NC GOP making last-minute ‘clarifying’ changes to abortion law before it takes effect

Travis Long/tlong@newsobserver.com

The North Carolina Senate moved quickly Thursday to amend the recently passed 12-week abortion ban that has been challenged by Planned Parenthood in federal court, ahead of the new law going into effect next week.

Senators were debating other bills Thursday afternoon when they took a recess for 20 minutes. When they came back, GOP leaders had added one more bill to the day’s calendar. An amendment offered to that bill by Sen. Joyce Krawiec, one of the main sponsors of the abortion bill, included what Republicans said were “technical clarifying changes” they wanted to make to the law before it takes effect on July 1.

Included in those changes is a section that strikes language in the original bill that stated physicians providing drugs for medication abortions needed to verify that the gestational age for a developing fetus “is no more than 70 days,” or 10 weeks.

Opponents of the new abortion law had criticized Republicans for rushing the bill through last month without making clear how it would affect the point in a pregnancy until which medication abortions would be allowed under law. Planned Parenthood, which is seeking a temporary restraining order to prevent the law from immediately going into effect, said in its lawsuit that the medication abortion provisions were “nonsensical.”

The lawsuit is scheduled to get its first hearing in federal district court in Greensboro on Wednesday.

On Thursday, Krawiec told lawmakers that the amendment “clarifies that elective medication abortions are lawful through 12 weeks as was the original intent of the bill.”

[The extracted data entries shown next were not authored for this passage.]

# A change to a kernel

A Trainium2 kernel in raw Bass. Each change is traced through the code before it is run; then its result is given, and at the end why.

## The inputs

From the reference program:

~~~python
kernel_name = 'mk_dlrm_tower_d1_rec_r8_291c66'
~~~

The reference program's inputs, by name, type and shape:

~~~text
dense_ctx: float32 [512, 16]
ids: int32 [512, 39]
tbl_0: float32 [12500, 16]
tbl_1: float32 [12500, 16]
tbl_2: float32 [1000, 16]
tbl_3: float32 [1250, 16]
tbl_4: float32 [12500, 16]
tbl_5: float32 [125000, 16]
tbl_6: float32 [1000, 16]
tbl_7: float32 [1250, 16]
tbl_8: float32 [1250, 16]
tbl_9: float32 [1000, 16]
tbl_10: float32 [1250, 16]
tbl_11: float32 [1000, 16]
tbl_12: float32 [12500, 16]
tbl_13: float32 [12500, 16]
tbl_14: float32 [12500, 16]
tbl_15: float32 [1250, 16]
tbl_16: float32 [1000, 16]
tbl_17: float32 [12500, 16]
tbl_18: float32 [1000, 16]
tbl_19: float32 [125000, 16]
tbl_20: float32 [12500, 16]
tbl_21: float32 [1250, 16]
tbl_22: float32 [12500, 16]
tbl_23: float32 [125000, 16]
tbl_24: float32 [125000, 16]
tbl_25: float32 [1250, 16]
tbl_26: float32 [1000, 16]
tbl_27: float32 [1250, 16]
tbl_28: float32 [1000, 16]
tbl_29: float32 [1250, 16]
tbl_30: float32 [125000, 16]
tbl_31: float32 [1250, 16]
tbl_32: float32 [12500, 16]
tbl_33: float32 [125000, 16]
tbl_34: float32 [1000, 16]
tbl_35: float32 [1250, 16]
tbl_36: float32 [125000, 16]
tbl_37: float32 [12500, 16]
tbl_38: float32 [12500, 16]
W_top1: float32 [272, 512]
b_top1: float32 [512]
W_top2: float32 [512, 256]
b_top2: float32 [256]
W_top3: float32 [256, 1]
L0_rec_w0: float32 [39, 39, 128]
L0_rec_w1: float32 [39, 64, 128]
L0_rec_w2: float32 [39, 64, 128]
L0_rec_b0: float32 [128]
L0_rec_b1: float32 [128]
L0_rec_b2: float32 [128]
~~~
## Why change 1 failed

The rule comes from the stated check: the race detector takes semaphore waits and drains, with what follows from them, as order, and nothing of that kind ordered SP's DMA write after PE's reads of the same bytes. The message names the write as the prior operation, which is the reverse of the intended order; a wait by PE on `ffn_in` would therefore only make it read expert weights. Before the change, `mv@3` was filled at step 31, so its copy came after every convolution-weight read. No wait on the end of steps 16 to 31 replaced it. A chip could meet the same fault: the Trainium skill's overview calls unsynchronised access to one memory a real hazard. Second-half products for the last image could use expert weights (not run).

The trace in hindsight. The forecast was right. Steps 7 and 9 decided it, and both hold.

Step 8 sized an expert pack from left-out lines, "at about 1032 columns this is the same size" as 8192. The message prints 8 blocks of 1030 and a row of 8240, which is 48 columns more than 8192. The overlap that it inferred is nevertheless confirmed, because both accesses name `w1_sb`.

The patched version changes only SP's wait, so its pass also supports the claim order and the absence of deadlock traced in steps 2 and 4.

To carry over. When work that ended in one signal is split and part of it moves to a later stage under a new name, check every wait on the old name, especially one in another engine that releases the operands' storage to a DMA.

The amended bill ultimately gained initial approval in a 27-17 vote that fell along party lines. Three Republicans and three Democrats were recorded as having excused absences. The bill still needs one more vote in the Senate, which is expected to occur on Monday, before it can be voted on in the House and be sent to Democratic Gov. Roy Cooper.

Sen. Jay Chaudhuri, the Democratic whip, said he and his colleagues were notified of the GOP’s plan to make changes to the bill as session was going on. Democrats were seen huddling as votes were being cast, and used the recess to figure out what to do.

“This was an amendment offered with very little notice while we were casting votes, regarding a federal lawsuit on the most important piece of legislation that we have passed in this chamber, legislation that impacts the reproductive rights of every woman in the state,” Chaudhuri told The News & Observer after session. “Being afforded 20 minutes to review that amendment is simply not enough time and it frankly shortchanges our democratic process.”

“We made an attempt to try to review the amendment but given the fact that the amendment is five pages long, given the fact that the Department of Health and Human Services hadn’t reviewed the bill, given the fact that we’ve not been able to talk to stakeholders, it just simply didn’t afford enough time for us to form an opinion,” Chaudhuri said.

Members of the North Carolina OB/GYN Society, which opposed the abortion law, met with lawmakers over the last several weeks to discuss the bill’s regulation of medication abortions, said the group’s president, Dr. Thor Svendsen. In a statement, Svendsen thanked lawmakers for clarifying “the rules for these types of abortions for patients and their physicians.”

Senate leader Phil Berger presided over most of Thursday’s session, until lawmakers recessed before taking up changes to the abortion law. When they came back, Sen. Ralph Hise, another high-ranking Republican, took over and presided over the rest of session.

Lauren Horsch, a spokesperson for Berger, told reporters that Berger had to leave to attend a family matter back in his district.